INSTRUCTIONS FOR THE TASK:
The answer is one number. Say how many lines in the entries below include the word "against".

[Recorded data]
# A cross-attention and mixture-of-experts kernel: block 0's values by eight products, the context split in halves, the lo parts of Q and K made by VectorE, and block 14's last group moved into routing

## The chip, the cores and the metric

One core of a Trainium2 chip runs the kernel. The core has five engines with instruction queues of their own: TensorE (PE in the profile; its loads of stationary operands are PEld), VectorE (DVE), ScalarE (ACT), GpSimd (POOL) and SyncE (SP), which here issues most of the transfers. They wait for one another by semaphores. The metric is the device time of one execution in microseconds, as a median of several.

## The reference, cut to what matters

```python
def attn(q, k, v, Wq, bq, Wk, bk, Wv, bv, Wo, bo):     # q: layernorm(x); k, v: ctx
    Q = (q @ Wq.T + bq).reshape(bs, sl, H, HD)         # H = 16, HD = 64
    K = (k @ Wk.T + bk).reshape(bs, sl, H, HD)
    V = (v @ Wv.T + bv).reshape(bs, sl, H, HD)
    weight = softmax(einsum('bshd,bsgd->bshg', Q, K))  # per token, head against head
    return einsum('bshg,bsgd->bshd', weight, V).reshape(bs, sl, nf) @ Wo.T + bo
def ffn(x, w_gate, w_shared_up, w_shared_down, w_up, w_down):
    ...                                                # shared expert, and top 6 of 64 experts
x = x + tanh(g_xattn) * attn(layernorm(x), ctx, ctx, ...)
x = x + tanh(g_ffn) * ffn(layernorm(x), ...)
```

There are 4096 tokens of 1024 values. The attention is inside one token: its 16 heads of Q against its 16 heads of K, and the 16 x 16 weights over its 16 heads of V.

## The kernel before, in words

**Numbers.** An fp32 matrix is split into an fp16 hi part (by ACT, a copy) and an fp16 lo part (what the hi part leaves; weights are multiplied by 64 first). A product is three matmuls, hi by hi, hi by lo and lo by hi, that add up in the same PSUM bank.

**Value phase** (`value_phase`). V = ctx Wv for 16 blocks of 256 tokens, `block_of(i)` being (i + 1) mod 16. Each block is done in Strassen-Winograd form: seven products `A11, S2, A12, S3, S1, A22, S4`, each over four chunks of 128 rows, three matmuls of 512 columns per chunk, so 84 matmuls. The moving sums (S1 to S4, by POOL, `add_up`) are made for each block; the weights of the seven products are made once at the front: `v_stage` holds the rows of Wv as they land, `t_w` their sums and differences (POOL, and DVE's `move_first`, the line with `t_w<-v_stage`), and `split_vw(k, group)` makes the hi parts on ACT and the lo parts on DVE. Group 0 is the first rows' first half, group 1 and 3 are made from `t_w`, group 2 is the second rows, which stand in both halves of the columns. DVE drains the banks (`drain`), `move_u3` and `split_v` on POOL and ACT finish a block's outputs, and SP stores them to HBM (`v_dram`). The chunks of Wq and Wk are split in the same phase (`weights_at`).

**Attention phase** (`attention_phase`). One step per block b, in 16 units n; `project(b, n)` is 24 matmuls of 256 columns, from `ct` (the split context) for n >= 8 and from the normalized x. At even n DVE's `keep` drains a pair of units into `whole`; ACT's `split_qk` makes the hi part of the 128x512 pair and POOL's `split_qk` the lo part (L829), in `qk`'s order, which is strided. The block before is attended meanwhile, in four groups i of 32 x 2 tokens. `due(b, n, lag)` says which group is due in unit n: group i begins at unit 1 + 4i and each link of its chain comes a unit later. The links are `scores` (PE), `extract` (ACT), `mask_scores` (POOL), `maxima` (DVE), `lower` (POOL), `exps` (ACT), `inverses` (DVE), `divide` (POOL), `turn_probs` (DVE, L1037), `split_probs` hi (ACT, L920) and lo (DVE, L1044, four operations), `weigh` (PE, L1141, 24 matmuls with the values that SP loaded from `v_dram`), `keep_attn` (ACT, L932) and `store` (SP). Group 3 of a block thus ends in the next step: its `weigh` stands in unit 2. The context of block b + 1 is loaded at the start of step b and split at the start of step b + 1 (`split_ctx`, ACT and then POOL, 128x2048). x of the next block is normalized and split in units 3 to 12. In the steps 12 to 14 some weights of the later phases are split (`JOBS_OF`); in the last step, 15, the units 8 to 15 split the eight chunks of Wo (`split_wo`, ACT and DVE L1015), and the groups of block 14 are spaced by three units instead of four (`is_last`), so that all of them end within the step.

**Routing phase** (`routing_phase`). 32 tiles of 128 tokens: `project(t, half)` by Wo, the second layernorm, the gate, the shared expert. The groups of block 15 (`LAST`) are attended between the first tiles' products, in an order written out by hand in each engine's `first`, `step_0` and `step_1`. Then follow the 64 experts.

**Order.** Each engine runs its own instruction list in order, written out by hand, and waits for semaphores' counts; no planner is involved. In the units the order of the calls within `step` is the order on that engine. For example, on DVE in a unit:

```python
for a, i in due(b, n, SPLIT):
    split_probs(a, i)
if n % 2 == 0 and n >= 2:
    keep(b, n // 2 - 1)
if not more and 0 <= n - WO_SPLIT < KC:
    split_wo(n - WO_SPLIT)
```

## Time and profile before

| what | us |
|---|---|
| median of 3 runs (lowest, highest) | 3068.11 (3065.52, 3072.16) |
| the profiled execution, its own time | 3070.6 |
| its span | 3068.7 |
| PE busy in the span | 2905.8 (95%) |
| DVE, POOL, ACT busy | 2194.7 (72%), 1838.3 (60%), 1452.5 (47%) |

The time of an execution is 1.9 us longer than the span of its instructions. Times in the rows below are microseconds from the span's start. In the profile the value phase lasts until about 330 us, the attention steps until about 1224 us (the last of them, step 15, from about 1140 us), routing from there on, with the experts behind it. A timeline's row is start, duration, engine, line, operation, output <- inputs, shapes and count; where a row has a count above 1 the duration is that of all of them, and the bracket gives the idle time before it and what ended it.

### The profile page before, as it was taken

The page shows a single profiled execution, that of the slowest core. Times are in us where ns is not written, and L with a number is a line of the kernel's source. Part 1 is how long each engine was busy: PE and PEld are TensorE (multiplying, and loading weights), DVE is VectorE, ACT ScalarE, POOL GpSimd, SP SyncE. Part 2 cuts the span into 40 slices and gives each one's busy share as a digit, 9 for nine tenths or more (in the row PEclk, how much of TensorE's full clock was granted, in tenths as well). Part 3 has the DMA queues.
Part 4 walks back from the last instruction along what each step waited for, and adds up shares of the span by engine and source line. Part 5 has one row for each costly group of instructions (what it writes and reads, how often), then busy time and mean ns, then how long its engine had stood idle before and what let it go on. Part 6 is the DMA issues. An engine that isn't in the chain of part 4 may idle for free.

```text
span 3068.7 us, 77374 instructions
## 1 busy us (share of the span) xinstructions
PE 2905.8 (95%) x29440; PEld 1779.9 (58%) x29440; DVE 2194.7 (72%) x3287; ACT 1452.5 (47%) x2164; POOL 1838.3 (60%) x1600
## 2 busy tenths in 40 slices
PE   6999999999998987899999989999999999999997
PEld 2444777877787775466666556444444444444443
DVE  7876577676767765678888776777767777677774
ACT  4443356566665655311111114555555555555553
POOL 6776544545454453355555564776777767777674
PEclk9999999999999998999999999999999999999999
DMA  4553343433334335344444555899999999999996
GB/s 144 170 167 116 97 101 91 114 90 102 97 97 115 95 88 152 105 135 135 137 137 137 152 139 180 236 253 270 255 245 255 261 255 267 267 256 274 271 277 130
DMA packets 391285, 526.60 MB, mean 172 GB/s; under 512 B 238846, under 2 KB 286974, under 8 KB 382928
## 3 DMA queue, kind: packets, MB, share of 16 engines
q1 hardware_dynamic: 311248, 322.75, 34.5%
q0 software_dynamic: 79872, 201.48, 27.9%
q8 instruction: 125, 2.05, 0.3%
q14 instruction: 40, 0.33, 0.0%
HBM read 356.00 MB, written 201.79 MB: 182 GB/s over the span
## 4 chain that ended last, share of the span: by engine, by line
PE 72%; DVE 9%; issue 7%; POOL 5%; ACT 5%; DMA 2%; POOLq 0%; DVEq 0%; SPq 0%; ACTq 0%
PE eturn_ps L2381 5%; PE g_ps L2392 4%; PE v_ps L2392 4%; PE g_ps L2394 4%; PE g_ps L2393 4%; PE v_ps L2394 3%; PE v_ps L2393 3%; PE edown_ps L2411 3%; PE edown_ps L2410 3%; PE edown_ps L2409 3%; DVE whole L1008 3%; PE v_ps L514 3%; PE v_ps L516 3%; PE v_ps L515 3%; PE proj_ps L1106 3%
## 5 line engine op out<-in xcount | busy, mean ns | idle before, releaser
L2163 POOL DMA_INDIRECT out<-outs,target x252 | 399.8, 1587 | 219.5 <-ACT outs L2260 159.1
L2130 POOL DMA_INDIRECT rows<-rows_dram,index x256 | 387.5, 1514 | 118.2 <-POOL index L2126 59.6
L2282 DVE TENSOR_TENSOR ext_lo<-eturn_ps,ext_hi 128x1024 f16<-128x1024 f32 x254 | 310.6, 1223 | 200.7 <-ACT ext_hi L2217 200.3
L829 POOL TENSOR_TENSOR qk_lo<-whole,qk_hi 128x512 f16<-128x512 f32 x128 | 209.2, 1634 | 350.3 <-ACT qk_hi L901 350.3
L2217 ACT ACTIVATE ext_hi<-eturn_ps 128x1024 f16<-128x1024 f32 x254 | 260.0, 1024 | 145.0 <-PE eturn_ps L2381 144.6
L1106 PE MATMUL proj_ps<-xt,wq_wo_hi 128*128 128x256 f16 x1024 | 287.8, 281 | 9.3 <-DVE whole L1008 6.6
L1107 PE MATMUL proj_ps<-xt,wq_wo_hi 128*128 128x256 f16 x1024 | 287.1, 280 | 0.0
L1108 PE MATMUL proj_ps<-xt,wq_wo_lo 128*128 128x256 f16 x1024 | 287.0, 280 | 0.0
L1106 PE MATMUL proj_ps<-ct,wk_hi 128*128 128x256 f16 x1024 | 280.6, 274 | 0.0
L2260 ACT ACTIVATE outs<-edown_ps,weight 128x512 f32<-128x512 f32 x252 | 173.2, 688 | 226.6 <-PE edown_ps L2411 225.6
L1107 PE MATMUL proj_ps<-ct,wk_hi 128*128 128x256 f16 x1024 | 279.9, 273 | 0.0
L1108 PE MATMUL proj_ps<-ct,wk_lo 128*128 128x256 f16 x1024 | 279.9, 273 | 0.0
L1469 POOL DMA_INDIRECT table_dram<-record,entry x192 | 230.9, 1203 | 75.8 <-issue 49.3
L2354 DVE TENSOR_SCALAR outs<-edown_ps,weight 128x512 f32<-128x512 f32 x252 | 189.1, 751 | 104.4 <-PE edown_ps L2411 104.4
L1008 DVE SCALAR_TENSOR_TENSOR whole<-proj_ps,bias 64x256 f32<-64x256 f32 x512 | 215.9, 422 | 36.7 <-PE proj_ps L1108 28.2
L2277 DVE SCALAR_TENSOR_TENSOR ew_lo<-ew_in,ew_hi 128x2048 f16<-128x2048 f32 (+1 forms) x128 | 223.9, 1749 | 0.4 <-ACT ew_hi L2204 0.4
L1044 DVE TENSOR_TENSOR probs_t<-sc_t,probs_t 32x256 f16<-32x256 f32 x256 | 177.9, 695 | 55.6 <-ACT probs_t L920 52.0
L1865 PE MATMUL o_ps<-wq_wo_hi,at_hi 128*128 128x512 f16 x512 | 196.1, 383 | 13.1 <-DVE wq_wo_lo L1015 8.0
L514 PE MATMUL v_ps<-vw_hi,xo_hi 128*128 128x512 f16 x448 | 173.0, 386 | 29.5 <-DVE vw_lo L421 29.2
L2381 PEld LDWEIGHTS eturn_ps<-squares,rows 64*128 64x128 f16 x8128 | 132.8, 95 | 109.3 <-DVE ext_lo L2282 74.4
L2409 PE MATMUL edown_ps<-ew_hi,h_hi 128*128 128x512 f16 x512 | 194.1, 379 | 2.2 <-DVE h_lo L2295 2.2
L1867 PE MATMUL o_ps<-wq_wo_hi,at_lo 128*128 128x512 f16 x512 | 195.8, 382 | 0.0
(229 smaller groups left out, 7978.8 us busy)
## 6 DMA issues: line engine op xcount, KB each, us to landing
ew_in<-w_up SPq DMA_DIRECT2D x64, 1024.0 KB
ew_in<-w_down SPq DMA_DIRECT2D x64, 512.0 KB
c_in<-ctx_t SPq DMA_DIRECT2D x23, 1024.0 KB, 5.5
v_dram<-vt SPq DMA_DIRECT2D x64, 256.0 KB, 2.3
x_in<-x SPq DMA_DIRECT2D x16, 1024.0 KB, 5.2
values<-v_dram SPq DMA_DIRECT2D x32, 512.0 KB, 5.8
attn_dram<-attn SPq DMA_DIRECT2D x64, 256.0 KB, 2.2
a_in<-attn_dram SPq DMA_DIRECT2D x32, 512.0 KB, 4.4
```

==

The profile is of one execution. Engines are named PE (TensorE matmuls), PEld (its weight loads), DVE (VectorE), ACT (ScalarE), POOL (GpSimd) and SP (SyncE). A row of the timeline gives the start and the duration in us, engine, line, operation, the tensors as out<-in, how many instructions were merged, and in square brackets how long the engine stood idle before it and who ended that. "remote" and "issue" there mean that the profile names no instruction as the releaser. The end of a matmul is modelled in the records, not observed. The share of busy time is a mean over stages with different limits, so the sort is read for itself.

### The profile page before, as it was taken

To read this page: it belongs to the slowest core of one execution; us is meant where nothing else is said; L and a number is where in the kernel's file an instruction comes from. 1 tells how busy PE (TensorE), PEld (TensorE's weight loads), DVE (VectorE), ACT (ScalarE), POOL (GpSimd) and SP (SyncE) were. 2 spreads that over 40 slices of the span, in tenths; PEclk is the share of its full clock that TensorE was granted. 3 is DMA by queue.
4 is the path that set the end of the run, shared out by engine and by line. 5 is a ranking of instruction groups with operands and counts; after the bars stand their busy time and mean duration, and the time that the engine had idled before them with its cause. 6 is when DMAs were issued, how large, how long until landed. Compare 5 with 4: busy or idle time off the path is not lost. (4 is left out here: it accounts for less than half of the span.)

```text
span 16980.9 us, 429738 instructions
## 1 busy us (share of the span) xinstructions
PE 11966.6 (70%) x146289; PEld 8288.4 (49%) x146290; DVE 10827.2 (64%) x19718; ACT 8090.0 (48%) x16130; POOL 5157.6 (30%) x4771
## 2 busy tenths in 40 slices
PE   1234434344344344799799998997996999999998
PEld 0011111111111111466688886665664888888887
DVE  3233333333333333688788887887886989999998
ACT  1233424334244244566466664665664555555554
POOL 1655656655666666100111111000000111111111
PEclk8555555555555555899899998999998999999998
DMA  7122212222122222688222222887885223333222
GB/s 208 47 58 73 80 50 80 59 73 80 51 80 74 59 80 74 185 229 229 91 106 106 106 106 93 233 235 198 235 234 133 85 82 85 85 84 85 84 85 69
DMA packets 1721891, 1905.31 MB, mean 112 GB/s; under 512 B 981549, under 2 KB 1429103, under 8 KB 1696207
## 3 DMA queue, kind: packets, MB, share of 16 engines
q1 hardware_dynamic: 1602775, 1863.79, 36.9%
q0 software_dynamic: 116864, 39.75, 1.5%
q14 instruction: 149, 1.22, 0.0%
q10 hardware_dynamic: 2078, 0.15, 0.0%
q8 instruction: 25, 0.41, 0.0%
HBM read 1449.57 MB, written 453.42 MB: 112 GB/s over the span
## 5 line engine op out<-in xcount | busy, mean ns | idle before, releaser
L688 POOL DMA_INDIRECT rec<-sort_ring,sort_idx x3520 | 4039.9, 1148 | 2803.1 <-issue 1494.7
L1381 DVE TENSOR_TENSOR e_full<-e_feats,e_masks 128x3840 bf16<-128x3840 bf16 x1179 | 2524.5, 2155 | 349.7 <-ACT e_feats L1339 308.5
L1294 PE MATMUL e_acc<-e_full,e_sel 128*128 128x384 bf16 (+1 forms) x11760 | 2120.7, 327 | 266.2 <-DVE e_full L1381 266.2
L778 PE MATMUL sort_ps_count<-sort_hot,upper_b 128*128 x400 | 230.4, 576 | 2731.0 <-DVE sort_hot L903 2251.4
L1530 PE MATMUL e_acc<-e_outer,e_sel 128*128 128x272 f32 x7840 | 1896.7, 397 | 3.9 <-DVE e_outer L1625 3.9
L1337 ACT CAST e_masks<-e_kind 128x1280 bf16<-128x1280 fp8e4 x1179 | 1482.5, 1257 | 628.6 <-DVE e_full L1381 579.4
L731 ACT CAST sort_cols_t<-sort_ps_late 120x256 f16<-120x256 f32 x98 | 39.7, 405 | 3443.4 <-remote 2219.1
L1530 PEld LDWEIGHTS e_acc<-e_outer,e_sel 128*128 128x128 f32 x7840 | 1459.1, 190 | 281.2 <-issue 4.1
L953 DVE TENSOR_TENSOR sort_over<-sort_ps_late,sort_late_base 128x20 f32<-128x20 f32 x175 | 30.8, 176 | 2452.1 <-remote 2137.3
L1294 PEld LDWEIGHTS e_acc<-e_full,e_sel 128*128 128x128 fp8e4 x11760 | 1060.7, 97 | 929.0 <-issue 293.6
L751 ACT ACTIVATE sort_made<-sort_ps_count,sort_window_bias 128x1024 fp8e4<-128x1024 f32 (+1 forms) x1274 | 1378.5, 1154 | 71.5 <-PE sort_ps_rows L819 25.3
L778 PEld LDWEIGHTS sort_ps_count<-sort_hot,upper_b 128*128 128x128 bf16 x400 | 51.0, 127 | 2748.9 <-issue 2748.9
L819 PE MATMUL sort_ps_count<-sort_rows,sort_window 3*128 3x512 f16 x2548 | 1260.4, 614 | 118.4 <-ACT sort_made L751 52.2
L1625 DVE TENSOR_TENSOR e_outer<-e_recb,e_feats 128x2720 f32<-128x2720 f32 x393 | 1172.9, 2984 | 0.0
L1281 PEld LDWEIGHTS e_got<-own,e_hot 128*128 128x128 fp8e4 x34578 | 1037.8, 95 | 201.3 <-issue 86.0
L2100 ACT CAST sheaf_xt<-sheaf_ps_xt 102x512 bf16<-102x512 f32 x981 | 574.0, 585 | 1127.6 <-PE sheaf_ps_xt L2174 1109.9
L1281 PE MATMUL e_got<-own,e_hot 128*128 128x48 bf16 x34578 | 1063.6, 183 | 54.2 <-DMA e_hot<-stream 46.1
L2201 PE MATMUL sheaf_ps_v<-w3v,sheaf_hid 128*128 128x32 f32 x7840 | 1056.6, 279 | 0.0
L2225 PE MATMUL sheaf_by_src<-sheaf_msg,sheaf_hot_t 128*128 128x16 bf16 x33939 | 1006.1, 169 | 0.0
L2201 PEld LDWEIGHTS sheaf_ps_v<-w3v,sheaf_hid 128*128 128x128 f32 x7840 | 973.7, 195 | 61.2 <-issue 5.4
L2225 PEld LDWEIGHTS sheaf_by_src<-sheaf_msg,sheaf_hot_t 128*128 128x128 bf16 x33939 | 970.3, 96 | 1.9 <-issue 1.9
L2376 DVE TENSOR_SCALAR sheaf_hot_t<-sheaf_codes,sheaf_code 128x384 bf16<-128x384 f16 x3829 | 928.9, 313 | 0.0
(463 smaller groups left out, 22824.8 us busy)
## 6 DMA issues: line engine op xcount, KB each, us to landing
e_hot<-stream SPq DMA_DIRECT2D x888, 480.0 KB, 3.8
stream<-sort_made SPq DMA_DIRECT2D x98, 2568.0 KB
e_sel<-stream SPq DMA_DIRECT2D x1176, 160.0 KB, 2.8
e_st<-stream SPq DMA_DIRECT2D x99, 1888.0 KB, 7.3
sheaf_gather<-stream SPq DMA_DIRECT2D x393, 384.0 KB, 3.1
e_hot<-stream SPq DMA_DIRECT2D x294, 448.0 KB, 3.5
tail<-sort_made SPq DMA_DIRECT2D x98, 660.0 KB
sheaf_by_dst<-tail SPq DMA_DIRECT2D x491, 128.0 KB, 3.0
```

...

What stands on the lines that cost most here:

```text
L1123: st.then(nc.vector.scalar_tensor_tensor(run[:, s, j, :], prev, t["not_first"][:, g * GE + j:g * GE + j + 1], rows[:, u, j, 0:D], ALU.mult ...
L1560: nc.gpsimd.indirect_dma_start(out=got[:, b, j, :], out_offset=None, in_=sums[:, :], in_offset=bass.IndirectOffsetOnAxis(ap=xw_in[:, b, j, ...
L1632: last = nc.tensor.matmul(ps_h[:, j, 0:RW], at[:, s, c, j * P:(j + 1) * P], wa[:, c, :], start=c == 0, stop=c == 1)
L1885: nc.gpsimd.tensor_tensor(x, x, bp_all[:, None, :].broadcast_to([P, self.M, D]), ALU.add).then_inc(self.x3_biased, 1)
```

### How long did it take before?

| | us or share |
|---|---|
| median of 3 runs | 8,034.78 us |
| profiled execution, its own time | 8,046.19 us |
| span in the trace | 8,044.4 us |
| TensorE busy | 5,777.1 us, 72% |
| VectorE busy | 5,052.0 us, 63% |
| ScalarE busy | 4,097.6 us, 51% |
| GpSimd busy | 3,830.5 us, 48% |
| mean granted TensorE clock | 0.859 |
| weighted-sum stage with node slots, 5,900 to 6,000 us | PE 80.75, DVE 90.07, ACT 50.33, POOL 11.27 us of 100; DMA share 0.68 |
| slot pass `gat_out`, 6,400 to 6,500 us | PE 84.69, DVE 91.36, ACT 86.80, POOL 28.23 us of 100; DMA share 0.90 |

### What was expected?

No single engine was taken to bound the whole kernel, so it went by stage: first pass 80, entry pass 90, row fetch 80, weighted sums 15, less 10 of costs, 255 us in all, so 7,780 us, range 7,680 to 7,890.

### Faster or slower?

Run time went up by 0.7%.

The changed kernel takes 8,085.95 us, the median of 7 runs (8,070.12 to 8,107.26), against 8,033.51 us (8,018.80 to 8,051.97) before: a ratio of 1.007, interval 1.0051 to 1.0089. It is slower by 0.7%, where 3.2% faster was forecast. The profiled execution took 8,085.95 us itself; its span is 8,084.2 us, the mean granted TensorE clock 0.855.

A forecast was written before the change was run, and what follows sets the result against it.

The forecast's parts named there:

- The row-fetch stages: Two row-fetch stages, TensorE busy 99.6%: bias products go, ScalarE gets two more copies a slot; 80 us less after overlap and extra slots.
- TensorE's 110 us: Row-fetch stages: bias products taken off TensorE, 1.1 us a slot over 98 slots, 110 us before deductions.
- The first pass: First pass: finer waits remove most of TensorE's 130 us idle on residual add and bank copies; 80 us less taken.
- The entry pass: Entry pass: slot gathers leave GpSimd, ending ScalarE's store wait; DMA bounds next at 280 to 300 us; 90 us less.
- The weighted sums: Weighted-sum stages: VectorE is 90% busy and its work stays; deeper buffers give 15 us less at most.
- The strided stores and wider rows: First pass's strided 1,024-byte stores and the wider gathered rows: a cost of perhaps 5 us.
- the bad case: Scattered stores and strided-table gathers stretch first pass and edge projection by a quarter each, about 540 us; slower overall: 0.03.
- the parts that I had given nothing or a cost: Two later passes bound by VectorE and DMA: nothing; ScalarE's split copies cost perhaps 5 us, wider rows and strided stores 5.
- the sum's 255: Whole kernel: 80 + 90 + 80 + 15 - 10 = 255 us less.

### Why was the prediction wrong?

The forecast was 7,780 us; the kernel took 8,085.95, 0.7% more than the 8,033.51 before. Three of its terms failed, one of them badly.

FINISHED EXERCISE:
4